Stack decoder, 1004...Acoustic processor, 1006, 1008...Array processor, 1010...Language model, 1012...Workstation, 1020...Search device, 102
2,1024,1026,1028...interface.

Claims

[Claims] 1. A sound system in which partial Markov models corresponding to phonemes are connected to form a chain of partial Markov models representing a plurality of continuously uttered words, each of which can be assigned to a minute time interval. A device that recognizes continuous speech by selecting a string of labels according to the input speech from a set of labels representing types, and matching this string of labels to a chain of partial Markov models, performs the following (a) to ( A continuous speech recognition device characterized by having the means of g). (a) means for storing first data representing a plurality of possible utterances of a first audio portion; The possible utterances of this first audio portion do not vary with the audio portions that precede or follow the first audio portion.
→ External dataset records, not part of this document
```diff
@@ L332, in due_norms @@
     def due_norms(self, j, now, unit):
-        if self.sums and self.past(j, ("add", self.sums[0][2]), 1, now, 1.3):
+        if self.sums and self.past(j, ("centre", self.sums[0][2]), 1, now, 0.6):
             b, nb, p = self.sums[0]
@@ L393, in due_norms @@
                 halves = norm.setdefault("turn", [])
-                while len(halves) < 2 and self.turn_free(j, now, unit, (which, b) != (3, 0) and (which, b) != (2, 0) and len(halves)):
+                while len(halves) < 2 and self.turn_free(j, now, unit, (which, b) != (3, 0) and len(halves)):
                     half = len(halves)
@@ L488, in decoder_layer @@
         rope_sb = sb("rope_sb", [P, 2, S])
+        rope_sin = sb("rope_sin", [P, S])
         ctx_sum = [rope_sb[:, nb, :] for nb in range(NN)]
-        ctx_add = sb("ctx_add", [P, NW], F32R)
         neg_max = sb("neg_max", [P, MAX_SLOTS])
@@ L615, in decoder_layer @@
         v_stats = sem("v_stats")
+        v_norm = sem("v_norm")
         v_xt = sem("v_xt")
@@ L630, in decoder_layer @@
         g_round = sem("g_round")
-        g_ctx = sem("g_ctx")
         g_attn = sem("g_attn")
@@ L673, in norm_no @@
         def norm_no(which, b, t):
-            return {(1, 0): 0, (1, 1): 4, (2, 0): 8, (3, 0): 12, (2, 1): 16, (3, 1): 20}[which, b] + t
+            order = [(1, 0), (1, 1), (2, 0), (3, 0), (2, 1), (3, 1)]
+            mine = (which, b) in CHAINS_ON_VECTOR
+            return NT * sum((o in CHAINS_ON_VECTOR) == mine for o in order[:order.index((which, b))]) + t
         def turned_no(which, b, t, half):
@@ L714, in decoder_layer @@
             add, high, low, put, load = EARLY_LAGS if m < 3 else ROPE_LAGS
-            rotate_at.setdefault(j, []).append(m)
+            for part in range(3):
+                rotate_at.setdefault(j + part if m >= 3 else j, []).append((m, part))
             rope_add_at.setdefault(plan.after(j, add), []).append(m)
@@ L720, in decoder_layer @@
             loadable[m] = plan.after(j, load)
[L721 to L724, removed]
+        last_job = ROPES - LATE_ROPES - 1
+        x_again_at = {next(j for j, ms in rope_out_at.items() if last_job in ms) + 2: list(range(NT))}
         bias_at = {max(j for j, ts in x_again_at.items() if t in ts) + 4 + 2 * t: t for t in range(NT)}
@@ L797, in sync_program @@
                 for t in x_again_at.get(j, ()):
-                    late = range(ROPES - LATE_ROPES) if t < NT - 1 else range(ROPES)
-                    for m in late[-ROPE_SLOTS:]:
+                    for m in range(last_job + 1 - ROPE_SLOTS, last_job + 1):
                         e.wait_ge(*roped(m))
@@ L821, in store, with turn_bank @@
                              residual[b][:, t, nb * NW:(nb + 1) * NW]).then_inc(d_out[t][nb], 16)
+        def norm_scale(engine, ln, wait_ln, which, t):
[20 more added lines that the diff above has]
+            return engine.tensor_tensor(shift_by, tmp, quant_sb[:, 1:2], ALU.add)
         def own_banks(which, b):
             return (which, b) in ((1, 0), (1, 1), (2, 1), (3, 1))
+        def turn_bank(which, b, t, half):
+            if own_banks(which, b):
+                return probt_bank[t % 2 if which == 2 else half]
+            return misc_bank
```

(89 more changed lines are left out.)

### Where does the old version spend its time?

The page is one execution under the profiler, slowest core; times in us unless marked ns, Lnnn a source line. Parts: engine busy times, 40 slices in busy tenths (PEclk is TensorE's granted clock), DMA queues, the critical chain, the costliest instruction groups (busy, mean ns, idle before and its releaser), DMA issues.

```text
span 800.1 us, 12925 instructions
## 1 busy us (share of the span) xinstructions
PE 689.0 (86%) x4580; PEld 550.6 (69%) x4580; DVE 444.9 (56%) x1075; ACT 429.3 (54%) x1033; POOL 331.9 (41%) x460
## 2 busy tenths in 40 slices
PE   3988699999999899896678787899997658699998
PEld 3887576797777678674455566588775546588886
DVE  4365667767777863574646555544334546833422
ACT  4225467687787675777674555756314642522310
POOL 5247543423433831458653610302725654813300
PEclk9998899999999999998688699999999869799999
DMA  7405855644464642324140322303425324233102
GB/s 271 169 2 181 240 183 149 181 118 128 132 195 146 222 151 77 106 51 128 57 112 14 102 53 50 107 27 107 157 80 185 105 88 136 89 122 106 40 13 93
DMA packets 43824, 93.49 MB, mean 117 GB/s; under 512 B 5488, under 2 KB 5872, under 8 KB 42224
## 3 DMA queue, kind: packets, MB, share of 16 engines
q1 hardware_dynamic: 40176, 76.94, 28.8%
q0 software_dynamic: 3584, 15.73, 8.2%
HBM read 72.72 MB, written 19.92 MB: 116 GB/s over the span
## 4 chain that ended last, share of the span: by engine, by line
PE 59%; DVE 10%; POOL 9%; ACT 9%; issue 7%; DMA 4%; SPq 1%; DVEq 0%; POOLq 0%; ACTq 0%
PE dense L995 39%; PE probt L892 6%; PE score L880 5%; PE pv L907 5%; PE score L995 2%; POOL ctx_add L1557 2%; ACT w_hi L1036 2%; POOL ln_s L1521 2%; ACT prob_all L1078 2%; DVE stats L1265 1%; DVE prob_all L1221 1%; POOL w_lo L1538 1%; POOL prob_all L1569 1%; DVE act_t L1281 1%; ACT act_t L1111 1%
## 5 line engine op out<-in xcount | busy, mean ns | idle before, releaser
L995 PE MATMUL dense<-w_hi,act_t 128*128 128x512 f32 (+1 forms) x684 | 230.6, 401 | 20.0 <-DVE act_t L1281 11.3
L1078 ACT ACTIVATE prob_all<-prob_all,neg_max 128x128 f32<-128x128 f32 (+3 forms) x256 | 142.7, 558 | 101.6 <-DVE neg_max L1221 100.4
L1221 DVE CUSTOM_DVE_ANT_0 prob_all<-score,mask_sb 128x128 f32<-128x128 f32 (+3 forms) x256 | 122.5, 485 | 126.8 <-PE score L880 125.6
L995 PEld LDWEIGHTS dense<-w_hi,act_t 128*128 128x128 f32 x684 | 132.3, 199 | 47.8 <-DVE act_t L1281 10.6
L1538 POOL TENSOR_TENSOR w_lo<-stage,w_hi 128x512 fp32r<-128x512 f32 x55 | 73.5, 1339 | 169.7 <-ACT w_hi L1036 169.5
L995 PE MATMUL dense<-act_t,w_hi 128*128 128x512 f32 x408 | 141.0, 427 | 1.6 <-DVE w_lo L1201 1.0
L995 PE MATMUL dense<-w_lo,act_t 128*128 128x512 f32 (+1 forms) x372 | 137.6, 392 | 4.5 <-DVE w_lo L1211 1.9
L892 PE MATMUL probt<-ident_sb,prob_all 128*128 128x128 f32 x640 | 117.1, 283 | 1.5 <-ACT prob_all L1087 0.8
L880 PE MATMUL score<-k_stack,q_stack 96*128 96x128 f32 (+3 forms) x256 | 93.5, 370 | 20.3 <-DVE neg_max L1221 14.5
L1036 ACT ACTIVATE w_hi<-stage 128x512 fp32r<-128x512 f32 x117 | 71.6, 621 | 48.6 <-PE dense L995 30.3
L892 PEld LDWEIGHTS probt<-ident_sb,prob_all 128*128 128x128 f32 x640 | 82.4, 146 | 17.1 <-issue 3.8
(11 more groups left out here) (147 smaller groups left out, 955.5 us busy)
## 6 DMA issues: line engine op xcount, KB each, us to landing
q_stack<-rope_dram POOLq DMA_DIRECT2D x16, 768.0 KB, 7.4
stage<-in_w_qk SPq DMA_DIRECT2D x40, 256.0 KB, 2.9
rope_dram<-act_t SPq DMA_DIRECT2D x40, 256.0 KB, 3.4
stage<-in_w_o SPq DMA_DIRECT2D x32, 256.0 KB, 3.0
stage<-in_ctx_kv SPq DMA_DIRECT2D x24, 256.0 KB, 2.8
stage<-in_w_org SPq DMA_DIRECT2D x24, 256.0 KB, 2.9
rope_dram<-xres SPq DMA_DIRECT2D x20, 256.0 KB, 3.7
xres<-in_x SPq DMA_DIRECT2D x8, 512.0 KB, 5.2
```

The first data is specified by a first identifier. (b) means for storing second data representing a plurality of possible utterances of a second audio portion different from said first audio portion; The possible utterances of this second audio portion do not vary with the audio portion that precedes it, but vary with the audio portion that follows it. The second data is specified by a second identifier. (c) means for storing third data representing a plurality of possible utterances of a third audio portion different from said first audio portion and said second audio portion; The possible utterances of this third audio portion vary with the audio portions that precede it and do not vary with the audio portions that follow it. The third data is specified by a third identifier. (d) means for storing fourth data representing a first word comprising said second audio portion; This fourth data includes a second identifier representing a portion of the first word. (e) means for storing fifth data representing a second word different from the first word, including the third audio portion; This fifth data includes a third identifier representing a part of the second word. (f) Means for storing sixth data including a first identifier representing the second audio portion and a third audio portion following the second audio portion. (g) Converting a plurality of consecutive words into a chain of the first, second and third identifiers above based on the contents of the storage means in (d) and (e) above, and
and the third identifier into first identifiers according to the contents of (f) above, and match them to the label string of the input voice based on the chain of the converted first identifiers. A means of constructing chains of partial Markov models.